Question

How do you find the slope of the line \[x-4y=8\]?

Answer 1

Hint: If the degree of an equation is one, then it is a linear equation. The graph of a linear equation is a straight line. The standard form of the equation of the straight line is \[ax+by+c=0\]. We can find the slope intercepts of the line using the coefficients of the equation of the straight line. The slope of the straight line is \[\dfrac{-a}{b}\], we can find the slope by substituting the values of coefficients of the straight line equation.

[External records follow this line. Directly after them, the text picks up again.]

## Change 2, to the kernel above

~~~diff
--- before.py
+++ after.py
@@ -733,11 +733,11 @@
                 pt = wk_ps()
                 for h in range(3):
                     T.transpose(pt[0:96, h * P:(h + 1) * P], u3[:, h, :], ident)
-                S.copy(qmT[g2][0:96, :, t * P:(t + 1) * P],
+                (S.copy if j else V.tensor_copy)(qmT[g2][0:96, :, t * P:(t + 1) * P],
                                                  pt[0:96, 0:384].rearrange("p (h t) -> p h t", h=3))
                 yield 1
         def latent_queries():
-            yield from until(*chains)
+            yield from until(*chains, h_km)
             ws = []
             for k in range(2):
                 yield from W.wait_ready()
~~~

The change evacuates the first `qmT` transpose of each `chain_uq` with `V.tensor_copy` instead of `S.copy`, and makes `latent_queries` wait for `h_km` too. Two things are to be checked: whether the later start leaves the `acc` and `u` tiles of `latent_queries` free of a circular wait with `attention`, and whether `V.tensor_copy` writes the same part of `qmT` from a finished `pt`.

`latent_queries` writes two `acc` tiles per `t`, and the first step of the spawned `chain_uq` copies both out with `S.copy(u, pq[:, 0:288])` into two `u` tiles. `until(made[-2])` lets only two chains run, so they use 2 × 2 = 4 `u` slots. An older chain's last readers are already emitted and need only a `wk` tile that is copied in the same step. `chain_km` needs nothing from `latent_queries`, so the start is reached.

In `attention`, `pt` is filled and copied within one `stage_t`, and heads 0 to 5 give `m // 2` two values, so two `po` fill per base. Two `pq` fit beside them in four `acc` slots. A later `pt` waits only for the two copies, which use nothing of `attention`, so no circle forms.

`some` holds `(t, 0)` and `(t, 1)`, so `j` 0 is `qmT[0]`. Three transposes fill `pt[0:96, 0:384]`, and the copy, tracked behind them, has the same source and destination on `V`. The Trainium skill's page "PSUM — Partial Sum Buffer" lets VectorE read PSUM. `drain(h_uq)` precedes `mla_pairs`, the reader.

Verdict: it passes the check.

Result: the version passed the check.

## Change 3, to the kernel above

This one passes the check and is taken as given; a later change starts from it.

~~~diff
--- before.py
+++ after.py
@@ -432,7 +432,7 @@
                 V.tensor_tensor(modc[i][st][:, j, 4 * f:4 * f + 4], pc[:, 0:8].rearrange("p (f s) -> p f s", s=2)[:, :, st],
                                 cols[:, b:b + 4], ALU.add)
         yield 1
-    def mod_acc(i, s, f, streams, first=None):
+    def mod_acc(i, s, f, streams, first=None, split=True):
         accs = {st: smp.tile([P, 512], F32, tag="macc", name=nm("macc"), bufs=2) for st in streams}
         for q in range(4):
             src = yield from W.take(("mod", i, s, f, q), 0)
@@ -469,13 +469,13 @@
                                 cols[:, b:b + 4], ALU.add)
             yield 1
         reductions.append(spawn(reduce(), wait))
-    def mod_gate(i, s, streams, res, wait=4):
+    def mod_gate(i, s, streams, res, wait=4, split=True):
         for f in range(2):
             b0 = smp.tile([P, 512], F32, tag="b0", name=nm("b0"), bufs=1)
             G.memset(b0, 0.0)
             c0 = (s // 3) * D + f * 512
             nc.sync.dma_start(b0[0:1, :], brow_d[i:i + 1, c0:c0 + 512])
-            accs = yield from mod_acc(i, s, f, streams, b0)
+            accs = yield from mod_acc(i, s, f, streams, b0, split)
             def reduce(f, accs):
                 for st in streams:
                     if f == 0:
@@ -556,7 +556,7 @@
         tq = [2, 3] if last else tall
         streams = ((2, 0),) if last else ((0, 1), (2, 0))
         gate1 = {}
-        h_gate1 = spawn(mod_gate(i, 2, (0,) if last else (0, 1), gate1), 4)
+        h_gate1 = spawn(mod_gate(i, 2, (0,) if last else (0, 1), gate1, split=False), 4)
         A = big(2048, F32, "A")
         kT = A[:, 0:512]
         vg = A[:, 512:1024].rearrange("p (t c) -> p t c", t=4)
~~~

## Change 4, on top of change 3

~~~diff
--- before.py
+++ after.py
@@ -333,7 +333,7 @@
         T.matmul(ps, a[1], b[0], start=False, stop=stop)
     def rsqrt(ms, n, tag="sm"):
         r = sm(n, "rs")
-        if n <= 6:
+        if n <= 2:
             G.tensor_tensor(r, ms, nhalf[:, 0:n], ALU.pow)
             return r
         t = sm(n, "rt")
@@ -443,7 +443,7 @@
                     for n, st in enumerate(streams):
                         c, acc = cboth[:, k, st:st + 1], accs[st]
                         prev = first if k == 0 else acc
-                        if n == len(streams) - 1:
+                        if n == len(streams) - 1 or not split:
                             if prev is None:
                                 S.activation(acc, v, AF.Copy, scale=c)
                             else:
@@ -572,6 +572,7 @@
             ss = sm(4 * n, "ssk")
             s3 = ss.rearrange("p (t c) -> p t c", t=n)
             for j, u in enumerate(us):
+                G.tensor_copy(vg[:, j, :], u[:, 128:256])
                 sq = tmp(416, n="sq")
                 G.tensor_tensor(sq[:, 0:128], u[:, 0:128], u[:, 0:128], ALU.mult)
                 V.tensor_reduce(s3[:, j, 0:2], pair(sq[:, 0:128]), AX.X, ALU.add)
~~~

Complete step by step solution:
We are given an equation of the straight line \[x-4y=8\], we need to find the slope of this line. Subtracting 8from both sides of the above equation, it can be expressed as, \[x-4y-8=0\]. We know that the standard form of the equation of the straight line is \[ax+by+c=0\]. The slope of the straight line is \[\dfrac{-a}{b}\]. Comparing the given equation with the standard form of straight line, we get \[a=1,b=-4\And c=-8\].
Thus, we can find the slope of the given straight line as \[slope=\dfrac{-a}{b}\]. Substituting the values, we get
\[\Rightarrow slope=\dfrac{-1}{-4}=\dfrac{1}{4}\]
Thus, the slope of the straight line is \[\dfrac{1}{4}\].
We can also plot the graph of the straight line using the given equation as,

Note: We can also use the slope-intercept form of the equation of straight line to find the slope, the slope-intercept form is \[y=mx+c\], here m is the slope of the line, and c is its Y-intercept. To convert it to this form, we need to take y to one side of the equation and make its coefficient equals to one.